То ли музыка, счастливая и беспечная, производила этот удивительный эффект, то ли вообще вся Надина жизнь… Но ей одинаково нравились и те песни, в которых слова были сами по себе хороши, – «Осень, прозрачное утро», например, – и совсем глупенькие, но от этого ничуть не менее прекрасные, вроде «Гусеницы и пчелы», которые вздыхают все «ох» и «ах», от страсти сгорая.

К тому же недавно был Московский фестиваль молодежи, и веселая, юная радость, которой он наполнил всю страну, до сих пор витала в воздухе. Даже здесь, в Чернигове.

Студенты ездили на целину, жили в летних степях какой-то особенной, тоже очень молодой жизнью, и эта целинная жизнь возвращалась с ними в родительские дома, наполняя всех молодостью и чувством счастливого будущего.

Витька и появился в Чернигове только в конце лета именно потому, что ездил на целину со студенческим отрядом Киевского политехнического. На обратном пути он еще зачем-то заезжал в Киев, и вот наконец – дома!

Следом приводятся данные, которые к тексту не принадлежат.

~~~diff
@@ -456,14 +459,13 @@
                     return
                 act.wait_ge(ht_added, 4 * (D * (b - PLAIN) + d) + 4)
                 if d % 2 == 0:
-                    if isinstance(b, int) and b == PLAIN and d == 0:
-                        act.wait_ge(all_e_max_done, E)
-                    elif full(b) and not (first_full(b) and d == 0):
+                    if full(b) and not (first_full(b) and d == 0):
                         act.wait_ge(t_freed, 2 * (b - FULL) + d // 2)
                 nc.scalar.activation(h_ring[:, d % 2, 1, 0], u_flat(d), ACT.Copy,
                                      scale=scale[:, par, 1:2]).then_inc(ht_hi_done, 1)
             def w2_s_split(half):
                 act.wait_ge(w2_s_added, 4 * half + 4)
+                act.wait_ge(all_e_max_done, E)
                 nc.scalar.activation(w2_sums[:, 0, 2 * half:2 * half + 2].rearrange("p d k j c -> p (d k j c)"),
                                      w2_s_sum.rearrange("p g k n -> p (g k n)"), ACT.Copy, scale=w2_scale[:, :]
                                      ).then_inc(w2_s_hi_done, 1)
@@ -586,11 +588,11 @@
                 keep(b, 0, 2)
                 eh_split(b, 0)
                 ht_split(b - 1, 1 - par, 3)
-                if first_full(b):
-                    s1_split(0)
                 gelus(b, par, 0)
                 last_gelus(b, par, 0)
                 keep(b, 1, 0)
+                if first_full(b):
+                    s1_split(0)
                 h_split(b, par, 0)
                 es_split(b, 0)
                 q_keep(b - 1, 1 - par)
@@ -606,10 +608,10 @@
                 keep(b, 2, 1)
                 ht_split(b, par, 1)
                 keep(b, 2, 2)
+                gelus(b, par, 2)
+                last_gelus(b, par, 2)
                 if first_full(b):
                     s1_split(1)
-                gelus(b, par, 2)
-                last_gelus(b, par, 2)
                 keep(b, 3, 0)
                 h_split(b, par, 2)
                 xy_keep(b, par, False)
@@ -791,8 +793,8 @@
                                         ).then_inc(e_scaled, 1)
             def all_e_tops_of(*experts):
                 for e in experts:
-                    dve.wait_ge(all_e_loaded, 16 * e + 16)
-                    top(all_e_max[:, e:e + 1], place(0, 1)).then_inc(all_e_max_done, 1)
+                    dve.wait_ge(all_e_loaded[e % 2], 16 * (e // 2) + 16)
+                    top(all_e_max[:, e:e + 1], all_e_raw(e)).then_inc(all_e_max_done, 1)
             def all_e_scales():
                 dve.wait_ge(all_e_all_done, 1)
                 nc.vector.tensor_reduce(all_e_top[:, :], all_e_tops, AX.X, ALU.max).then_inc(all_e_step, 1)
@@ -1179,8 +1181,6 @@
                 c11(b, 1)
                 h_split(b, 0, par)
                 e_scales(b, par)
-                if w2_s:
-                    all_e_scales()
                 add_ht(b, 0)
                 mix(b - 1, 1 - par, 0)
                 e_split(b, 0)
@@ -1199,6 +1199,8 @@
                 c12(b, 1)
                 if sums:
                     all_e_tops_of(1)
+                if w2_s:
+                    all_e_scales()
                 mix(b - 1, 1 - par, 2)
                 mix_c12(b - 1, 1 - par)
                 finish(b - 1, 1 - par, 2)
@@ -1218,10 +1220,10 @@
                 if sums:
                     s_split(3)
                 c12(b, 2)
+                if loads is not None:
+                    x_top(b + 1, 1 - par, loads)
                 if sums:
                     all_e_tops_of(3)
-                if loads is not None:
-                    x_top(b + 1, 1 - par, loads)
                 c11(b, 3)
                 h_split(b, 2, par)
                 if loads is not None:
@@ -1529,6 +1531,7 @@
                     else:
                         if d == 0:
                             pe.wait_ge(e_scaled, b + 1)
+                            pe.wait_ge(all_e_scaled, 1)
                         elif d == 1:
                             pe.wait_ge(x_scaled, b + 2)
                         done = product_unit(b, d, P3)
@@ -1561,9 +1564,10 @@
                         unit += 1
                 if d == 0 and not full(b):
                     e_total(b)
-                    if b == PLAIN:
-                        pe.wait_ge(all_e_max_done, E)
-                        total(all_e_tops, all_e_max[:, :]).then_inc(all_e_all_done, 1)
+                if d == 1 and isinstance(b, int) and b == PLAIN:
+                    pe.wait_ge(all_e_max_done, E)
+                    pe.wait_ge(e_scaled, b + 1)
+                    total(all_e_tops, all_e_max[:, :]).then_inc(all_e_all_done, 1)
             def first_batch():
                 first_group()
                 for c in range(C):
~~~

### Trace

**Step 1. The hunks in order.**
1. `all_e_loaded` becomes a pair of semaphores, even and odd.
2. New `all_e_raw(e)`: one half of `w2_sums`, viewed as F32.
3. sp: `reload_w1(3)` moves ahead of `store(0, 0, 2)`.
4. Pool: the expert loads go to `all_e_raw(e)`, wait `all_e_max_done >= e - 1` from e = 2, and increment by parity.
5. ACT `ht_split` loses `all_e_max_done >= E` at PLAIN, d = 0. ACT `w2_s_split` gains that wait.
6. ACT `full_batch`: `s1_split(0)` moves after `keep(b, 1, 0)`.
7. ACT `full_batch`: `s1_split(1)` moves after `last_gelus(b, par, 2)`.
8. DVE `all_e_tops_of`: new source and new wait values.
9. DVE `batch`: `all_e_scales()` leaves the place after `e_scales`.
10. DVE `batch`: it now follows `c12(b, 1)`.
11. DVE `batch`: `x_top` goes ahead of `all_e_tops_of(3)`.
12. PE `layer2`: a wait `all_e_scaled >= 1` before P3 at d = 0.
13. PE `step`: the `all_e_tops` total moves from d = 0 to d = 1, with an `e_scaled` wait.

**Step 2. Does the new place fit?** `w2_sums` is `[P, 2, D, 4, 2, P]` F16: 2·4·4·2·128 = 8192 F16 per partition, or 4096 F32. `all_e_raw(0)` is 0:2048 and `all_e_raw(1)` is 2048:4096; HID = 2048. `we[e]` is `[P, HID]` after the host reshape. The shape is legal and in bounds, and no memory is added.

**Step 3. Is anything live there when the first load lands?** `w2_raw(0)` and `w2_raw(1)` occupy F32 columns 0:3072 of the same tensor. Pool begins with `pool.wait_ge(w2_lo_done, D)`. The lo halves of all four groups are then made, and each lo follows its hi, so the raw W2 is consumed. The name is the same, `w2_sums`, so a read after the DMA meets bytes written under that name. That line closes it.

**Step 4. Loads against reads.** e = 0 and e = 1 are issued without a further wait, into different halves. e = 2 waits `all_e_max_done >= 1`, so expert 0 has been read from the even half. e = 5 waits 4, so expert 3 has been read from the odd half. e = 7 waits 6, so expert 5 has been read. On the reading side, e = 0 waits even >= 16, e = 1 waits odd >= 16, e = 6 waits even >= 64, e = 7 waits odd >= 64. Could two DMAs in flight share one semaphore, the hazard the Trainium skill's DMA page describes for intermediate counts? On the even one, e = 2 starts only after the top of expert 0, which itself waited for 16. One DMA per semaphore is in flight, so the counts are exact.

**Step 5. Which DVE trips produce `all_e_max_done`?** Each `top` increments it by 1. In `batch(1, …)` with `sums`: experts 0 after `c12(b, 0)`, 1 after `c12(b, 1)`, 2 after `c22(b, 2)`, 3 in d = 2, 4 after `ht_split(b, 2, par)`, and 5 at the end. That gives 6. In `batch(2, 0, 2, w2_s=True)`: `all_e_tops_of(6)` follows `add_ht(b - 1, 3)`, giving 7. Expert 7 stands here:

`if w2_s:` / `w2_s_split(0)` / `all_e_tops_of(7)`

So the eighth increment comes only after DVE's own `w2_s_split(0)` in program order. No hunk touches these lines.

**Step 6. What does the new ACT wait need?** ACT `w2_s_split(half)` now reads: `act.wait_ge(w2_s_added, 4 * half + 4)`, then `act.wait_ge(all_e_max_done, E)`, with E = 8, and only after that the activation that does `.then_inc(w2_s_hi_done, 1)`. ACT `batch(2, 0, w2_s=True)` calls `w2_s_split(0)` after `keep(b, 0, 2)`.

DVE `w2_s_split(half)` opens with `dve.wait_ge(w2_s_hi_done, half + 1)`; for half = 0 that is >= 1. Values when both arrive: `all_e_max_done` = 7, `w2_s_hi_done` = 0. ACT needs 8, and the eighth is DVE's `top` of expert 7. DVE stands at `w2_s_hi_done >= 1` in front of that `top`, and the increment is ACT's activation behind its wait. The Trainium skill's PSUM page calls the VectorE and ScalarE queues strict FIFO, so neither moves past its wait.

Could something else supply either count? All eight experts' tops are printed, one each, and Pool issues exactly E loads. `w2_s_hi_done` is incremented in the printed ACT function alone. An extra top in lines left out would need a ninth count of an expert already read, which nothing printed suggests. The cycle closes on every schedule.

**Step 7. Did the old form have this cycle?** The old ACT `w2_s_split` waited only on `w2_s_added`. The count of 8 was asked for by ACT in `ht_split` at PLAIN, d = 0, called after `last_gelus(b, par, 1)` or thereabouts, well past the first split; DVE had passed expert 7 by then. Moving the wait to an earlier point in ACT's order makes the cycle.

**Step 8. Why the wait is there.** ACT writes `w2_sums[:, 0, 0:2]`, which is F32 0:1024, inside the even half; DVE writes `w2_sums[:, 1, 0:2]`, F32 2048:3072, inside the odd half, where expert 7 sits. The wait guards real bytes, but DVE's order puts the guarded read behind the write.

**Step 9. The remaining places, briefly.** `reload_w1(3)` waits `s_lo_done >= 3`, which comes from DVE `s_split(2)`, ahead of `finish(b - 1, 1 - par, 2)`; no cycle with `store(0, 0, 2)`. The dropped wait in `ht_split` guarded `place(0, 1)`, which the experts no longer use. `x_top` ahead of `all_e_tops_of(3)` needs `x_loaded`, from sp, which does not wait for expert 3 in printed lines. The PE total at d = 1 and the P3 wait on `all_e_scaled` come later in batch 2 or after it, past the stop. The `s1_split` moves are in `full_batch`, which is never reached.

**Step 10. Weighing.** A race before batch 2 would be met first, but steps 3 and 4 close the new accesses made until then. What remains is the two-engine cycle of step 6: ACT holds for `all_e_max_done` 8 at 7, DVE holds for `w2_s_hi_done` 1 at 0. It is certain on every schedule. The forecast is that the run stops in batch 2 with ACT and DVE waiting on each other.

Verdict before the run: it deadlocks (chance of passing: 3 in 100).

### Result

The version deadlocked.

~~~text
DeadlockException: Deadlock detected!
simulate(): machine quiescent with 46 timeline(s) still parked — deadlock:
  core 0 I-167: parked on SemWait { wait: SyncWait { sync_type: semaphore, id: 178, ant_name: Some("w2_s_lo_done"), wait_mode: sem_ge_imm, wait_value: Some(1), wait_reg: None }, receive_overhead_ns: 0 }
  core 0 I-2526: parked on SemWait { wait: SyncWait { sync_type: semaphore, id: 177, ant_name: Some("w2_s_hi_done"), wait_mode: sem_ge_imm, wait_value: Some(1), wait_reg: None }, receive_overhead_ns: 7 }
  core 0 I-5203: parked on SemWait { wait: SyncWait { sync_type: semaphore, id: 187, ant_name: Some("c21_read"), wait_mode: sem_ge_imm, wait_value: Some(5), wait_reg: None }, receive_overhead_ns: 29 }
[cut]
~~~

– Расскажу, Надюшка, все расскажу! – вместо «доброго утра» сказал он, как только Надя показалась на пороге. – Рассказов до ночи хватит, дай отдышаться. Я ж не умылся еще с дороги, подожди. Хочешь, новую пластинку пока послушай? – предложил он. – Лолита Торрес, вот кто!

И Витька жестом фокусника повертел перед ее носом пластинкой.

Еще бы не хотеть! Фильм «Возраст любви» с Лолитой Торрес Надя смотрела трижды подряд, хотя для этого каждый раз приходилось отстаивать длиннющую очередь в кинотеатр Щорса.

– «Сердцу бо-ольно, уходи, дово-ольно! Мы чужие, обо мне забу-удь!» – тут же напела она. – Ну, Вить, ну включи же, Вить! «Я не зна-ала, что тебе меша-ала, что тобою избран другой уже путь!»

– Что ж включать? – засмеялся Витька. – Ты и сама не хуже Лолиты поешь. Ладно, ты слушай пока, – сказал он, тоже к чему-то прислушавшись. – Я с другом приехал, он, кажется, кончил уже умываться, – пояснил Витя, выходя из комнаты.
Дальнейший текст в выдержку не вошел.